Task prompt
Nothing in the records may change. Output them all exactly.

Dataset records
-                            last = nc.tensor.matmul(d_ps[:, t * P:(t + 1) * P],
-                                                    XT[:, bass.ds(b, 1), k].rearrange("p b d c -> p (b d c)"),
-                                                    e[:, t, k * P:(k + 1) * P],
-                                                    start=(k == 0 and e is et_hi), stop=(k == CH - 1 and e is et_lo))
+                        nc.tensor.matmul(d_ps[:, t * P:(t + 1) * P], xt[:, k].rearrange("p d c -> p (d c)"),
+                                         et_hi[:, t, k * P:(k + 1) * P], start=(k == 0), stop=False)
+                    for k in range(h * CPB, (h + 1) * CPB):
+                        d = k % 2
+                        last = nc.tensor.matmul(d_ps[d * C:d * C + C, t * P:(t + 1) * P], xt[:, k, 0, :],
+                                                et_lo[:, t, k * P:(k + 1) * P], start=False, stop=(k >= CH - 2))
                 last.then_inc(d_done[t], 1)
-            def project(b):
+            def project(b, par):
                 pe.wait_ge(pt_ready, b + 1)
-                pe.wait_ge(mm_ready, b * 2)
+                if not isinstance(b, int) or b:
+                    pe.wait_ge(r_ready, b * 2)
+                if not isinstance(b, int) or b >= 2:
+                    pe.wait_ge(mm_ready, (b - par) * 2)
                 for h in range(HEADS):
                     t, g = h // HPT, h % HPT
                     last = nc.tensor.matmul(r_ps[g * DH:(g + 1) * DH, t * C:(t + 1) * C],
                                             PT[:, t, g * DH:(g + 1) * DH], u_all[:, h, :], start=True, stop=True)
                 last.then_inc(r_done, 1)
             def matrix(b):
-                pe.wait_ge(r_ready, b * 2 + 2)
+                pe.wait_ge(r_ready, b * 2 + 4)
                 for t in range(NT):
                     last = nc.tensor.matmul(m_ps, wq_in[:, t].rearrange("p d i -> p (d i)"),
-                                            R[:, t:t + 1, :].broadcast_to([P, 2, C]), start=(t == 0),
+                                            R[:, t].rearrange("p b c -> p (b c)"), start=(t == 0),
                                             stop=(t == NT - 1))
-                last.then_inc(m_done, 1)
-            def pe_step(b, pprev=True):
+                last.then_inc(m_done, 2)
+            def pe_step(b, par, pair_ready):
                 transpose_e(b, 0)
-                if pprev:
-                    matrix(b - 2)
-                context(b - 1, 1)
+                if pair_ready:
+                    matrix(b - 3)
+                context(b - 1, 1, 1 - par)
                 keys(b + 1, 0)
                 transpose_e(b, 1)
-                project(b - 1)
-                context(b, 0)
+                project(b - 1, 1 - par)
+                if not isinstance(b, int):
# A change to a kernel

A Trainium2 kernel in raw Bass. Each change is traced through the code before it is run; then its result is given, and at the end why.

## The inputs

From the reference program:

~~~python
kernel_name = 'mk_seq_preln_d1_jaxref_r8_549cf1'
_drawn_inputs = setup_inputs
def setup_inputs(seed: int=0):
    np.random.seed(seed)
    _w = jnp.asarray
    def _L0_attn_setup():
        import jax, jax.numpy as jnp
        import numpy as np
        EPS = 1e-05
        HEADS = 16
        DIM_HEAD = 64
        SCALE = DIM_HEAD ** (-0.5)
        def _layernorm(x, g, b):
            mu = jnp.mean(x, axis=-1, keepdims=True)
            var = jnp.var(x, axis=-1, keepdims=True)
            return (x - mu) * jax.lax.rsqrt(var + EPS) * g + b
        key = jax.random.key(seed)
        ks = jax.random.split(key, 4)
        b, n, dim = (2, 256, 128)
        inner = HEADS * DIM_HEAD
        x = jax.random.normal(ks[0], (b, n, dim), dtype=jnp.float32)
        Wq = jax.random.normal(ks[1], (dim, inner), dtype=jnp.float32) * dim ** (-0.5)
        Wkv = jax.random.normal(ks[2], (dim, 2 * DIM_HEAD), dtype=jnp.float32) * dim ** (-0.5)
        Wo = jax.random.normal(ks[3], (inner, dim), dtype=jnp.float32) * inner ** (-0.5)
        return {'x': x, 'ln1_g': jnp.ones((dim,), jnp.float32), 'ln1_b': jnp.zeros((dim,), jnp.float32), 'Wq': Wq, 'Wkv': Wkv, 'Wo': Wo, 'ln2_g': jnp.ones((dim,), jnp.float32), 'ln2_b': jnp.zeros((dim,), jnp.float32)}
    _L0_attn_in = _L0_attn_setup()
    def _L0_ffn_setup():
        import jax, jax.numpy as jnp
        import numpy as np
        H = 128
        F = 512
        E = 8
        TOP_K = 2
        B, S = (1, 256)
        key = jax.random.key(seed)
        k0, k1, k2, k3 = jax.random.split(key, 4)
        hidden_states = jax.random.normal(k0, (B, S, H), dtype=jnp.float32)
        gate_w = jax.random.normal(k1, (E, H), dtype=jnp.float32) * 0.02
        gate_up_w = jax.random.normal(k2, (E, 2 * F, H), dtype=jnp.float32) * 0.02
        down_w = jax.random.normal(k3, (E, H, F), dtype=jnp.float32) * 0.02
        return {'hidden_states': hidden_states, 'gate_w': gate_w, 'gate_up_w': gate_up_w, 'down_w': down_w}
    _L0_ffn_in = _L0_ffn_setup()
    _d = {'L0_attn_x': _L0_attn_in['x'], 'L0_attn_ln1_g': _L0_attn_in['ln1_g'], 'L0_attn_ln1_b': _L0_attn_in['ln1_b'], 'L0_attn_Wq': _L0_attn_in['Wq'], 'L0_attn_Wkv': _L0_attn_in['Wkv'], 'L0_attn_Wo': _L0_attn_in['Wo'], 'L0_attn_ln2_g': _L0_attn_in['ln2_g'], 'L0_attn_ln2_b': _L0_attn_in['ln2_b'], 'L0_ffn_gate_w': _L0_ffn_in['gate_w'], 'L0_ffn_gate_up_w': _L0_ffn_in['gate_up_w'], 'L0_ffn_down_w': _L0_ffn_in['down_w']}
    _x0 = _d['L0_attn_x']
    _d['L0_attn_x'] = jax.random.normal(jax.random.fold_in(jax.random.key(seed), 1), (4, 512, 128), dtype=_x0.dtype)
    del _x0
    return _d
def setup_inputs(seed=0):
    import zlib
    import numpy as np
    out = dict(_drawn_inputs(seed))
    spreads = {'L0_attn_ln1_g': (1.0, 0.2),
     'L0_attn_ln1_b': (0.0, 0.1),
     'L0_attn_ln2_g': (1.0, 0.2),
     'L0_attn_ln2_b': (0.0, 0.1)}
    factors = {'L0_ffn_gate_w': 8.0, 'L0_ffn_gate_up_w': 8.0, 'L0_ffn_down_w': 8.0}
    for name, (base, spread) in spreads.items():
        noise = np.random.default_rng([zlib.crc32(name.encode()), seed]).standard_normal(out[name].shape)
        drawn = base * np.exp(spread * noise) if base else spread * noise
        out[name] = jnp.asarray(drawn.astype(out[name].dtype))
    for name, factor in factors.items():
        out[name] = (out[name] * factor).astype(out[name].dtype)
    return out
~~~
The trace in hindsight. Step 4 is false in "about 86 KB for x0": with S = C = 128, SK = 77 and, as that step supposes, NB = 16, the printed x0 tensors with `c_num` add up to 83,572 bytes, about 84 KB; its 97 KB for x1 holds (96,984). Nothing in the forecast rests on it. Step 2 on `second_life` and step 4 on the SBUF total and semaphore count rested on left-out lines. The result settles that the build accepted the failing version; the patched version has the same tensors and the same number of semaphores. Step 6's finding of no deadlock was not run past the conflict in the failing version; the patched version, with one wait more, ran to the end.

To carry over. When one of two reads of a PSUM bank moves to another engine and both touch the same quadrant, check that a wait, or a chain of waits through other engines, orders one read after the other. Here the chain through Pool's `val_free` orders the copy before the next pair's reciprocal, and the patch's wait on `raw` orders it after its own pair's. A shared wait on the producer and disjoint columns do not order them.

Output of the exercise
-                            last = nc.tensor.matmul(d_ps[:, t * P:(t + 1) * P],
-                                                    XT[:, bass.ds(b, 1), k].rearrange("p b d c -> p (b d c)"),
-                                                    e[:, t, k * P:(k + 1) * P],
-                                                    start=(k == 0 and e is et_hi), stop=(k == CH - 1 and e is et_lo))
+                        nc.tensor.matmul(d_ps[:, t * P:(t + 1) * P], xt[:, k].rearrange("p d c -> p (d c)"),
+                                         et_hi[:, t, k * P:(k + 1) * P], start=(k == 0), stop=False)
+                    for k in range(h * CPB, (h + 1) * CPB):
+                        d = k % 2
+                        last = nc.tensor.matmul(d_ps[d * C:d * C + C, t * P:(t + 1) * P], xt[:, k, 0, :],
+                                                et_lo[:, t, k * P:(k + 1) * P], start=False, stop=(k >= CH - 2))
                 last.then_inc(d_done[t], 1)
-            def project(b):
+            def project(b, par):
                 pe.wait_ge(pt_ready, b + 1)
-                pe.wait_ge(mm_ready, b * 2)
+                if not isinstance(b, int) or b:
+                    pe.wait_ge(r_ready, b * 2)
+                if not isinstance(b, int) or b >= 2:
+                    pe.wait_ge(mm_ready, (b - par) * 2)
                 for h in range(HEADS):
                     t, g = h // HPT, h % HPT
                     last = nc.tensor.matmul(r_ps[g * DH:(g + 1) * DH, t * C:(t + 1) * C],
                                             PT[:, t, g * DH:(g + 1) * DH], u_all[:, h, :], start=True, stop=True)
                 last.then_inc(r_done, 1)
             def matrix(b):
-                pe.wait_ge(r_ready, b * 2 + 2)
+                pe.wait_ge(r_ready, b * 2 + 4)
                 for t in range(NT):
                     last = nc.tensor.matmul(m_ps, wq_in[:, t].rearrange("p d i -> p (d i)"),
-                                            R[:, t:t + 1, :].broadcast_to([P, 2, C]), start=(t == 0),
+                                            R[:, t].rearrange("p b c -> p (b c)"), start=(t == 0),
                                             stop=(t == NT - 1))
-                last.then_inc(m_done, 1)
-            def pe_step(b, pprev=True):
+                last.then_inc(m_done, 2)
+            def pe_step(b, par, pair_ready):
                 transpose_e(b, 0)
-                if pprev:
-                    matrix(b - 2)
-                context(b - 1, 1)
+                if pair_ready:
+                    matrix(b - 3)
+                context(b - 1, 1, 1 - par)
                 keys(b + 1, 0)
                 transpose_e(b, 1)
-                project(b - 1)
-                context(b, 0)
+                project(b - 1, 1 - par)
+                if not isinstance(b, int):
# A change to a kernel

A Trainium2 kernel in raw Bass. Each change is traced through the code before it is run; then its result is given, and at the end why.

## The inputs

From the reference program:

~~~python
kernel_name = 'mk_seq_preln_d1_jaxref_r8_549cf1'
_drawn_inputs = setup_inputs
def setup_inputs(seed: int=0):
    np.random.seed(seed)
    _w = jnp.asarray
    def _L0_attn_setup():
        import jax, jax.numpy as jnp
        import numpy as np
        EPS = 1e-05
        HEADS = 16
        DIM_HEAD = 64
        SCALE = DIM_HEAD ** (-0.5)
        def _layernorm(x, g, b):
            mu = jnp.mean(x, axis=-1, keepdims=True)
            var = jnp.var(x, axis=-1, keepdims=True)
            return (x - mu) * jax.lax.rsqrt(var + EPS) * g + b
        key = jax.random.key(seed)
        ks = jax.random.split(key, 4)
        b, n, dim = (2, 256, 128)
        inner = HEADS * DIM_HEAD
        x = jax.random.normal(ks[0], (b, n, dim), dtype=jnp.float32)
        Wq = jax.random.normal(ks[1], (dim, inner), dtype=jnp.float32) * dim ** (-0.5)
        Wkv = jax.random.normal(ks[2], (dim, 2 * DIM_HEAD), dtype=jnp.float32) * dim ** (-0.5)
        Wo = jax.random.normal(ks[3], (inner, dim), dtype=jnp.float32) * inner ** (-0.5)
        return {'x': x, 'ln1_g': jnp.ones((dim,), jnp.float32), 'ln1_b': jnp.zeros((dim,), jnp.float32), 'Wq': Wq, 'Wkv': Wkv, 'Wo': Wo, 'ln2_g': jnp.ones((dim,), jnp.float32), 'ln2_b': jnp.zeros((dim,), jnp.float32)}
    _L0_attn_in = _L0_attn_setup()
    def _L0_ffn_setup():
        import jax, jax.numpy as jnp
        import numpy as np
        H = 128
        F = 512
        E = 8
        TOP_K = 2
        B, S = (1, 256)
        key = jax.random.key(seed)
        k0, k1, k2, k3 = jax.random.split(key, 4)
        hidden_states = jax.random.normal(k0, (B, S, H), dtype=jnp.float32)
        gate_w = jax.random.normal(k1, (E, H), dtype=jnp.float32) * 0.02
        gate_up_w = jax.random.normal(k2, (E, 2 * F, H), dtype=jnp.float32) * 0.02
        down_w = jax.random.normal(k3, (E, H, F), dtype=jnp.float32) * 0.02
        return {'hidden_states': hidden_states, 'gate_w': gate_w, 'gate_up_w': gate_up_w, 'down_w': down_w}
    _L0_ffn_in = _L0_ffn_setup()
    _d = {'L0_attn_x': _L0_attn_in['x'], 'L0_attn_ln1_g': _L0_attn_in['ln1_g'], 'L0_attn_ln1_b': _L0_attn_in['ln1_b'], 'L0_attn_Wq': _L0_attn_in['Wq'], 'L0_attn_Wkv': _L0_attn_in['Wkv'], 'L0_attn_Wo': _L0_attn_in['Wo'], 'L0_attn_ln2_g': _L0_attn_in['ln2_g'], 'L0_attn_ln2_b': _L0_attn_in['ln2_b'], 'L0_ffn_gate_w': _L0_ffn_in['gate_w'], 'L0_ffn_gate_up_w': _L0_ffn_in['gate_up_w'], 'L0_ffn_down_w': _L0_ffn_in['down_w']}
    _x0 = _d['L0_attn_x']
    _d['L0_attn_x'] = jax.random.normal(jax.random.fold_in(jax.random.key(seed), 1), (4, 512, 128), dtype=_x0.dtype)
    del _x0
    return _d
def setup_inputs(seed=0):
    import zlib
    import numpy as np
    out = dict(_drawn_inputs(seed))
    spreads = {'L0_attn_ln1_g': (1.0, 0.2),
     'L0_attn_ln1_b': (0.0, 0.1),
     'L0_attn_ln2_g': (1.0, 0.2),
     'L0_attn_ln2_b': (0.0, 0.1)}
    factors = {'L0_ffn_gate_w': 8.0, 'L0_ffn_gate_up_w': 8.0, 'L0_ffn_down_w': 8.0}
    for name, (base, spread) in spreads.items():
        noise = np.random.default_rng([zlib.crc32(name.encode()), seed]).standard_normal(out[name].shape)
        drawn = base * np.exp(spread * noise) if base else spread * noise
        out[name] = jnp.asarray(drawn.astype(out[name].dtype))
    for name, factor in factors.items():
        out[name] = (out[name] * factor).astype(out[name].dtype)
    return out
~~~
The trace in hindsight. Step 4 is false in "about 86 KB for x0": with S = C = 128, SK = 77 and, as that step supposes, NB = 16, the printed x0 tensors with `c_num` add up to 83,572 bytes, about 84 KB; its 97 KB for x1 holds (96,984). Nothing in the forecast rests on it. Step 2 on `second_life` and step 4 on the SBUF total and semaphore count rested on left-out lines. The result settles that the build accepted the failing version; the patched version has the same tensors and the same number of semaphores. Step 6's finding of no deadlock was not run past the conflict in the failing version; the patched version, with one wait more, ran to the end.

To carry over. When one of two reads of a PSUM bank moves to another engine and both touch the same quadrant, check that a wait, or a chain of waits through other engines, orders one read after the other. Here the chain through Pool's `val_free` orders the copy before the next pair's reciprocal, and the patch's wait on `raw` orders it after its own pair's. A shared wait on the producer and disjoint columns do not order them.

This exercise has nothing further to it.